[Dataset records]
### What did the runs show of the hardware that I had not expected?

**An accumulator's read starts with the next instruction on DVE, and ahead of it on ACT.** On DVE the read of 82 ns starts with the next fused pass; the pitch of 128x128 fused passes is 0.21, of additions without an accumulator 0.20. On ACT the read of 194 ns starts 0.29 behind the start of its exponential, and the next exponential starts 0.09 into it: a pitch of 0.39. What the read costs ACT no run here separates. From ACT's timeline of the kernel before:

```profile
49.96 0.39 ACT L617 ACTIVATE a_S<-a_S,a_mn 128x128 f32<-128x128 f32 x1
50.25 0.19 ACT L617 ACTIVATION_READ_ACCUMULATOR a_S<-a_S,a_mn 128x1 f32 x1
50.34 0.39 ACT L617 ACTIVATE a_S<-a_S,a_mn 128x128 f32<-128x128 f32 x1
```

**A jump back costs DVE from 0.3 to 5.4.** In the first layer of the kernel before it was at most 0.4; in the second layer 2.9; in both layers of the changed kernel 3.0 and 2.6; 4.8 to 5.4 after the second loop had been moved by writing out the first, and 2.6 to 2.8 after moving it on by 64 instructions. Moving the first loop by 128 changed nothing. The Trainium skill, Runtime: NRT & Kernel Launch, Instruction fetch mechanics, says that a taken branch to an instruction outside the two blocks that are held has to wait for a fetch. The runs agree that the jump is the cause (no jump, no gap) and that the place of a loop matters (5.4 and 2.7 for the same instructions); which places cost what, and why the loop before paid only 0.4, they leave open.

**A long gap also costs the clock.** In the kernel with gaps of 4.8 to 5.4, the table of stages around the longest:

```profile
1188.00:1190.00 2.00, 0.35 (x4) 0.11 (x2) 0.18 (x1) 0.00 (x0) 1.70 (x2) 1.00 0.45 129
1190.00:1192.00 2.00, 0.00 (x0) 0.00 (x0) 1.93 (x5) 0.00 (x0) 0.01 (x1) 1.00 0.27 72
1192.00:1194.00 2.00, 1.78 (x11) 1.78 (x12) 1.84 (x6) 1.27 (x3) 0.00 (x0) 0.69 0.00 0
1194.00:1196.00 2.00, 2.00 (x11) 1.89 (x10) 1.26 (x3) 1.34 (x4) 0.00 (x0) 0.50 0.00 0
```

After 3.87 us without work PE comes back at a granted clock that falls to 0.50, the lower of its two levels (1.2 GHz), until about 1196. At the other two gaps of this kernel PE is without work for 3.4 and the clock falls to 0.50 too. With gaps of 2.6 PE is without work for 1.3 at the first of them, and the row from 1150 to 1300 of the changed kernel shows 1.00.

## ACTION ITEM
Across the data above, count the lines that include the word "gaps", and respond with the number alone.

## EXERCISE SOLUTION
2